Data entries
----
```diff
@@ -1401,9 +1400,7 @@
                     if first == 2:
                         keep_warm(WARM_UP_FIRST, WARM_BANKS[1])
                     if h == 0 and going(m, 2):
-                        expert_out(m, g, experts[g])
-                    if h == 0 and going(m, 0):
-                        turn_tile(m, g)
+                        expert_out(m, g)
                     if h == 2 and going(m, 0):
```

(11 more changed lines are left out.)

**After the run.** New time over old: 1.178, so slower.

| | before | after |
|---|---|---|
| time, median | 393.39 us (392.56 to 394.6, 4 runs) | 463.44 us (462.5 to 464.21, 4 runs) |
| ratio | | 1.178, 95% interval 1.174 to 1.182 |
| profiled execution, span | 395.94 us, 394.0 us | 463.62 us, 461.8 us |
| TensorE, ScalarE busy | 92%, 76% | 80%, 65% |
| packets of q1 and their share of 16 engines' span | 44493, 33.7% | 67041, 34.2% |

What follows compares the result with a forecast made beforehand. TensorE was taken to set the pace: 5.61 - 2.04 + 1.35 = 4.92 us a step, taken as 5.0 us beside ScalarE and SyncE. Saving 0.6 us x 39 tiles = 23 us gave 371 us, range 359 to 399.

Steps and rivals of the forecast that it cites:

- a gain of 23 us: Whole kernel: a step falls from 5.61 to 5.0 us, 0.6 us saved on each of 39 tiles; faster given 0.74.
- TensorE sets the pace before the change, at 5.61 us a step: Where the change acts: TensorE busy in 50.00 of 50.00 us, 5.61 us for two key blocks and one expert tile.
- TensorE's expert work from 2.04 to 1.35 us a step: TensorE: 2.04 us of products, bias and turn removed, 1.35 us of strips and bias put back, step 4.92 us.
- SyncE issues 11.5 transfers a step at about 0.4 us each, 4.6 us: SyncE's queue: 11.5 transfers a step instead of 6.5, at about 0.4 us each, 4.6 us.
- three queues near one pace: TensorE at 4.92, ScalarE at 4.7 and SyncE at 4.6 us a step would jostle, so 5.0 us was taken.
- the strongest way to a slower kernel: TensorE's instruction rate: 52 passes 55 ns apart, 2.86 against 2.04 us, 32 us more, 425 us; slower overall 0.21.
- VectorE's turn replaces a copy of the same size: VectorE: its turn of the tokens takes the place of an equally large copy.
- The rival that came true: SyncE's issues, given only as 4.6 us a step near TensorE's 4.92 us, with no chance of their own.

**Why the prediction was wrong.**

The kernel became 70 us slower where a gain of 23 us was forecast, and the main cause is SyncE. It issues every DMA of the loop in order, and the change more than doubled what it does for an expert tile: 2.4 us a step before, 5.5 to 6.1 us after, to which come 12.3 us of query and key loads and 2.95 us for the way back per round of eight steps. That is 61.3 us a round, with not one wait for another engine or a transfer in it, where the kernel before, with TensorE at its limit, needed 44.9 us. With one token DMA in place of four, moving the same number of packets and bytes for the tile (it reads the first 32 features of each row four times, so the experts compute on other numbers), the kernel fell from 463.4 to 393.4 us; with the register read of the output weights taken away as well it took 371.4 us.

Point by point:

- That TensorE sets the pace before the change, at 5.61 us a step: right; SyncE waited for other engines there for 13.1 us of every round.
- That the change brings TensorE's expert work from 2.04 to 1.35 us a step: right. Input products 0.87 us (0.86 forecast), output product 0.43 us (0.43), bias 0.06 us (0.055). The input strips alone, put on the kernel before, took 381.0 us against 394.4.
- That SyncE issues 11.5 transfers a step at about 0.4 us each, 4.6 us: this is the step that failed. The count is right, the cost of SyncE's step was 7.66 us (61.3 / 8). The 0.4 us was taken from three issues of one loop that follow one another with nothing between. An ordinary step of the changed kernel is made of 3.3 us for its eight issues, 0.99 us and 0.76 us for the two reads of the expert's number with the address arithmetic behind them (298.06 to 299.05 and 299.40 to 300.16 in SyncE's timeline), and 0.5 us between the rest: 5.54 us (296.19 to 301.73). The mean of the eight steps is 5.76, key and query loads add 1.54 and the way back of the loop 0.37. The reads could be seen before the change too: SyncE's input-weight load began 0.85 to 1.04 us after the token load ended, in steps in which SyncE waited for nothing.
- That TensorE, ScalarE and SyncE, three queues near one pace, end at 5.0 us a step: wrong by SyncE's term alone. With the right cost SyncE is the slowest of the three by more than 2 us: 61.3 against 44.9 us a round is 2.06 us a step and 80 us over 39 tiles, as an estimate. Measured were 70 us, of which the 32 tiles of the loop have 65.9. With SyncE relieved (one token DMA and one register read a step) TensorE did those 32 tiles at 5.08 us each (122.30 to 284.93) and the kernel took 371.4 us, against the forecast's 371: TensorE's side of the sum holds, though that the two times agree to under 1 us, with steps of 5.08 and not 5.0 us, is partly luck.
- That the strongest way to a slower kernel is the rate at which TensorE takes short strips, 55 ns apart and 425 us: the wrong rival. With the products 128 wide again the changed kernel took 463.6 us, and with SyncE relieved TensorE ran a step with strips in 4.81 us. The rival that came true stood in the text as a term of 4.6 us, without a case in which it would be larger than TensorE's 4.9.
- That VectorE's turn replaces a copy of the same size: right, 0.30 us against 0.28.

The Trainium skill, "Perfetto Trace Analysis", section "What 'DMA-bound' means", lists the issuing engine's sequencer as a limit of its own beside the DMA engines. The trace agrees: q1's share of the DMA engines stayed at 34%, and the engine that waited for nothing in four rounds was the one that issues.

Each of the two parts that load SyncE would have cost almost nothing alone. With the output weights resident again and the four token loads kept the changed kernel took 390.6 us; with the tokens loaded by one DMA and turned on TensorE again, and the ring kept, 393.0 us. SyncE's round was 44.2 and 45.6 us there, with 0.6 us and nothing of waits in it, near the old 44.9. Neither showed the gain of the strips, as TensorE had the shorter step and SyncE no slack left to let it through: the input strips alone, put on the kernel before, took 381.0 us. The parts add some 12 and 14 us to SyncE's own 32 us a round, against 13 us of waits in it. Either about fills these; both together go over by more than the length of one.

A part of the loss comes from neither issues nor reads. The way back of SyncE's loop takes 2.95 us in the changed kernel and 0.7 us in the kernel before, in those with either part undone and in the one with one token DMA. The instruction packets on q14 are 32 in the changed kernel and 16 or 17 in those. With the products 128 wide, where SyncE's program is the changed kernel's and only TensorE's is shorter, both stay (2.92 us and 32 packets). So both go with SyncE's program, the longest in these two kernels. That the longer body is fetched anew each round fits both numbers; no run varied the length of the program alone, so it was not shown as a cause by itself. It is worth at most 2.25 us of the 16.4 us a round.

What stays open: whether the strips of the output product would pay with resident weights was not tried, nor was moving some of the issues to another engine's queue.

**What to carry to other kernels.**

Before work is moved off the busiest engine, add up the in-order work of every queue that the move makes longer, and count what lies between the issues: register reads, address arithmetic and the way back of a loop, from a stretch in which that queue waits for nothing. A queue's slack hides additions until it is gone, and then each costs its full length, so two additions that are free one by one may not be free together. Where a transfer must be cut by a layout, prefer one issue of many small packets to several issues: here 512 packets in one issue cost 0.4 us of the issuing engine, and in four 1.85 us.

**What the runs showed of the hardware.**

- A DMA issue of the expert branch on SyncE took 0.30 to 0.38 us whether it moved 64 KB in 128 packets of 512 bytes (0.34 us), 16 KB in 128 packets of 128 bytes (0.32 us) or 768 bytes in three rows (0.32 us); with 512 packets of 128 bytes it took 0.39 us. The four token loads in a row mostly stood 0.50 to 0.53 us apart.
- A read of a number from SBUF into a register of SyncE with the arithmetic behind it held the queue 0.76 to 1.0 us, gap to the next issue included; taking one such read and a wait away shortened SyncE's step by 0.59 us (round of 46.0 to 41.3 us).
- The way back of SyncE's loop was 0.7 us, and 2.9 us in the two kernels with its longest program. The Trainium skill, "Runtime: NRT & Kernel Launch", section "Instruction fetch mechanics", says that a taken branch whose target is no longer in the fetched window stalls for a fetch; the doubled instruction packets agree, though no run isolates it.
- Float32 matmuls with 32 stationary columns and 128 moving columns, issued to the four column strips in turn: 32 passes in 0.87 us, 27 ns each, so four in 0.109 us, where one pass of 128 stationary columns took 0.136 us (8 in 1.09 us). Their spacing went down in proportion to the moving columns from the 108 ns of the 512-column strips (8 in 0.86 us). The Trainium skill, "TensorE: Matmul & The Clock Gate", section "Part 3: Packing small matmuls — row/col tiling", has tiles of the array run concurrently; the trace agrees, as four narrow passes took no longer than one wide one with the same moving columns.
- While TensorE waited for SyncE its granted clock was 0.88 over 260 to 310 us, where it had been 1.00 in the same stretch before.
----
### TASK DIRECTIONS
In the records above, find each line with the string "ScalarE" and list it.

### OUTPUT OF THE TASK
| TensorE, ScalarE busy | 92%, 76% | 80%, 65% |
What follows compares the result with a forecast made beforehand. TensorE was taken to set the pace: 5.61 - 2.04 + 1.35 = 4.92 us a step, taken as 5.0 us beside ScalarE and SyncE. Saving 0.6 us x 39 tiles = 23 us gave 371 us, range 359 to 399.
- three queues near one pace: TensorE at 4.92, ScalarE at 4.7 and SyncE at 4.6 us a step would jostle, so 5.0 us was taken.
- That TensorE, ScalarE and SyncE, three queues near one pace, end at 5.0 us a step: wrong by SyncE's term alone. With the right cost SyncE is the slowest of the three by more than 2 us: 61.3 against 44.9 us a round is 2.06 us a step and 80 us over 39 tiles, as an estimate. Measured were 70 us, of which the 32 tiles of the loop have 65.9. With SyncE relieved (one token DMA and one register read a step) TensorE did those 32 tiles at 5.08 us each (122.30 to 284.93) and the kernel took 371.4 us, against the forecast's 371: TensorE's side of the sum holds, though that the two times agree to under 1 us, with steps of 5.08 and not 5.0 us, is partly luck.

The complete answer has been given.